(TASK OBJECTIVE) Go through the material and copy each line in which the word "slower" shows up.

(SOURCE INFORMATION)
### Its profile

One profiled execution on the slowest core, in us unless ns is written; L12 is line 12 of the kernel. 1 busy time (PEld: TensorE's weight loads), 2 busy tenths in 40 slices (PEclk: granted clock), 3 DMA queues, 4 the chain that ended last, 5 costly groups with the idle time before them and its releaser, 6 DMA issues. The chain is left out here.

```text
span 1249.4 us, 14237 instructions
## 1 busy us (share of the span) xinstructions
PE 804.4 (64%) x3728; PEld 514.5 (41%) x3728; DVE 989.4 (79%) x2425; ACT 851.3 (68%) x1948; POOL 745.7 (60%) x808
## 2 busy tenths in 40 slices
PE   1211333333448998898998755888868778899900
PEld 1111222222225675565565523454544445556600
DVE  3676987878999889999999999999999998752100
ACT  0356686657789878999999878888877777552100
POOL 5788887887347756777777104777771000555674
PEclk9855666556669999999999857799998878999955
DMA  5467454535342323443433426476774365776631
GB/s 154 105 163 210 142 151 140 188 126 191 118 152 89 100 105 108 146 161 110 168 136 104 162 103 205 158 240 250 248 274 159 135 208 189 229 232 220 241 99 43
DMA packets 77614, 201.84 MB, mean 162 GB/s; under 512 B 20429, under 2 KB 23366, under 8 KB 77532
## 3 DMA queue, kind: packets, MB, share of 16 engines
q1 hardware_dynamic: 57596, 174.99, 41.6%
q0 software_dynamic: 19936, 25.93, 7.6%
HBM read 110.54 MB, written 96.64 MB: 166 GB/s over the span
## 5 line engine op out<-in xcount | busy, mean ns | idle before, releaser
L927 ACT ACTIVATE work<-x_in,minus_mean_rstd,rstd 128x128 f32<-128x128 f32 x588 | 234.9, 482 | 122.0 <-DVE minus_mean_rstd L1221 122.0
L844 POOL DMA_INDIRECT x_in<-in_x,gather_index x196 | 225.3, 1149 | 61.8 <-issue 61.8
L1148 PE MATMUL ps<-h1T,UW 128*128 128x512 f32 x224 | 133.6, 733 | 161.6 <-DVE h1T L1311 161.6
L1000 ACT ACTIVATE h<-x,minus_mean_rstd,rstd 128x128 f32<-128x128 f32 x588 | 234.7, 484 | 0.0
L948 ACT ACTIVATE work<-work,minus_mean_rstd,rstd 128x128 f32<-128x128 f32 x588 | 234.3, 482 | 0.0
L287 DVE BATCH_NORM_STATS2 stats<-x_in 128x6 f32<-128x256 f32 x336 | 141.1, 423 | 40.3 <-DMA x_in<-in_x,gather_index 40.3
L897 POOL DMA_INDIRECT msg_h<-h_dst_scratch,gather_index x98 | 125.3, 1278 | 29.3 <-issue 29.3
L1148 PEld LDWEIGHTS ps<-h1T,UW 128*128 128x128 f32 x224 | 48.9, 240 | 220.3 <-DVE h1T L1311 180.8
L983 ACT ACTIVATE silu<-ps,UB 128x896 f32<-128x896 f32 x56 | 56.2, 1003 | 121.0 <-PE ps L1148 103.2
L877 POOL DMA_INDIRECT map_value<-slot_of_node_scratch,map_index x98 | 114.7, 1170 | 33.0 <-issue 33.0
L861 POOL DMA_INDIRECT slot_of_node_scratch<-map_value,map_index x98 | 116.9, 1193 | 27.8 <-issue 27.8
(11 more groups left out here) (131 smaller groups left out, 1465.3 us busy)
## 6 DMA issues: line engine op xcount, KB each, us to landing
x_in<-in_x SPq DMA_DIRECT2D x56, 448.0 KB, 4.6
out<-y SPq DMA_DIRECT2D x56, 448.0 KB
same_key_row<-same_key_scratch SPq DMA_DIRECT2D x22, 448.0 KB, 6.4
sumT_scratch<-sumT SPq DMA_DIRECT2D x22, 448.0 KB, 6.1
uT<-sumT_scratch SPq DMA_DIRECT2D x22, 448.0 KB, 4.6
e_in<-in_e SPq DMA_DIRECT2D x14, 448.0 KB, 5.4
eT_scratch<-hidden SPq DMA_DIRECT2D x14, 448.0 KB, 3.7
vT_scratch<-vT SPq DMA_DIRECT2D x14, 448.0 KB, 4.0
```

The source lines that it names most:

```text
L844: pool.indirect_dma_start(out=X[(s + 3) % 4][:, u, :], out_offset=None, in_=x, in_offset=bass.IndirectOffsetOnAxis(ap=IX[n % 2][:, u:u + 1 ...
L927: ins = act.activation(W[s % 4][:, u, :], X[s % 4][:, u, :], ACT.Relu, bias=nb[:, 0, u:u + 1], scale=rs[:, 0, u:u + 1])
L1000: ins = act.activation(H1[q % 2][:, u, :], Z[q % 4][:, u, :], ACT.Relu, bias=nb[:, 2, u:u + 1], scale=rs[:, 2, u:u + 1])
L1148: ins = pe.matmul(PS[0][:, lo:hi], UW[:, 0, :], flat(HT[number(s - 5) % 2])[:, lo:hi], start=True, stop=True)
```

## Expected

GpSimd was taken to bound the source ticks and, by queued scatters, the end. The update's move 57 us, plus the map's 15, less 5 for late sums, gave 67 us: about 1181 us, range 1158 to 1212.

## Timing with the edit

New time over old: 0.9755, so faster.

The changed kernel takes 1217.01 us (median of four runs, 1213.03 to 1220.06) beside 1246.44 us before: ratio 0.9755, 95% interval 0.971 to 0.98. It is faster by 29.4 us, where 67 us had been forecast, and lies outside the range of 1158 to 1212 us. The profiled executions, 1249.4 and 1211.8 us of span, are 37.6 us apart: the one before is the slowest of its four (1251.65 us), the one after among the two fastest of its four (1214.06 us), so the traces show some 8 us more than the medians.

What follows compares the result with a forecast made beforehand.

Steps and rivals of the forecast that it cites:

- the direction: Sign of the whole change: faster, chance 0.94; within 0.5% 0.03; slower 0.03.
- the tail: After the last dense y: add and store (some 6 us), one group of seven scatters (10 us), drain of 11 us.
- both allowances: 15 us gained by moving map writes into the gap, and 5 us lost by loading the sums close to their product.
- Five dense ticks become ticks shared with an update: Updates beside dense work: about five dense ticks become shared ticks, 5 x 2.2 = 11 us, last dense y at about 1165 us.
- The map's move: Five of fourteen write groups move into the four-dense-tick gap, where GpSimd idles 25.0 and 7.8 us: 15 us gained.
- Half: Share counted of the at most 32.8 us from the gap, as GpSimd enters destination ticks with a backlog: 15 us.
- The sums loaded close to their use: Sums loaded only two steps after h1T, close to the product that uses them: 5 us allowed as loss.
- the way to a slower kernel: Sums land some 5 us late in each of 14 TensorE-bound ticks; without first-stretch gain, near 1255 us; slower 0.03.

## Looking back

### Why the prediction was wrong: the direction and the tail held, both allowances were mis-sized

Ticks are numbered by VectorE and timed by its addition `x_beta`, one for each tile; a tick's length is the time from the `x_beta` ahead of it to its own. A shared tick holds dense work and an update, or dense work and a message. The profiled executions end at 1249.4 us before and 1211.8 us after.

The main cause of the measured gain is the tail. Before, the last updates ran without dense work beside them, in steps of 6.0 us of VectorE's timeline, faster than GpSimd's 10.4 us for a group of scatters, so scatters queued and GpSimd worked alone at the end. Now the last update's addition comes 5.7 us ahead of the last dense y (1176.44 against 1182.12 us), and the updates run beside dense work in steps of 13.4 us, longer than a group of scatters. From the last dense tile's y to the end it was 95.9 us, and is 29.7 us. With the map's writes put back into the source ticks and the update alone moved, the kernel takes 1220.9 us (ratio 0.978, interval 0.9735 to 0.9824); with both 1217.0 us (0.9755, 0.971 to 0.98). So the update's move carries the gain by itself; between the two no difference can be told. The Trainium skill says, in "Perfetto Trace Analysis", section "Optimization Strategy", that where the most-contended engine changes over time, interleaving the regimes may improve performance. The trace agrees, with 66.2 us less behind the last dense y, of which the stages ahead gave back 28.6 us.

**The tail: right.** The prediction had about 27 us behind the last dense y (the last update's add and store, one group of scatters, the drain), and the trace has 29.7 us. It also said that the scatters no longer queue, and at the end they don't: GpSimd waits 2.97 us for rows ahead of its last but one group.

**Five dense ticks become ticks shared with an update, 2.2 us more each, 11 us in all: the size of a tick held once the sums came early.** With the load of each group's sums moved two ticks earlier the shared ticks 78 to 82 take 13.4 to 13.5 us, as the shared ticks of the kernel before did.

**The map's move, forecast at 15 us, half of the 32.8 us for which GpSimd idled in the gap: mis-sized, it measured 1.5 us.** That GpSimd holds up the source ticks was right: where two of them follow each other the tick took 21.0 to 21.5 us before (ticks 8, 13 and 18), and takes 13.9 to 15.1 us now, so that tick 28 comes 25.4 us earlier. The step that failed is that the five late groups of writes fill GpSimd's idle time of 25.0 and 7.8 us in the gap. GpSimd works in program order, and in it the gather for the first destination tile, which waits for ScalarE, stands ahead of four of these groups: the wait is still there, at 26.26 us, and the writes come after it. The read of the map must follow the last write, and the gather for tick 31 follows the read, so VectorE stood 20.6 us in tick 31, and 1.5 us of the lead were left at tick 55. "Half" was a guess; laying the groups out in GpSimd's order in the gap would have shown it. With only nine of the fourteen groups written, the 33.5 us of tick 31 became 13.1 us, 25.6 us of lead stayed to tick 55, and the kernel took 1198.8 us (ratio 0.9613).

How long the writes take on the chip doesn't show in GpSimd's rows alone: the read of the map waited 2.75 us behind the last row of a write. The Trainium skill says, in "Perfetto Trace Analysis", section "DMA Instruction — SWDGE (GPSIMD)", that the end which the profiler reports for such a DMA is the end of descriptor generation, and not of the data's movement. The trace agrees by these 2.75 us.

(RESULT FOR THIS TASK)
- the direction: Sign of the whole change: faster, chance 0.94; within 0.5% 0.03; slower 0.03.
- the way to a slower kernel: Sums land some 5 us late in each of 14 TensorE-bound ticks; without first-stretch gain, near 1255 us; slower 0.03.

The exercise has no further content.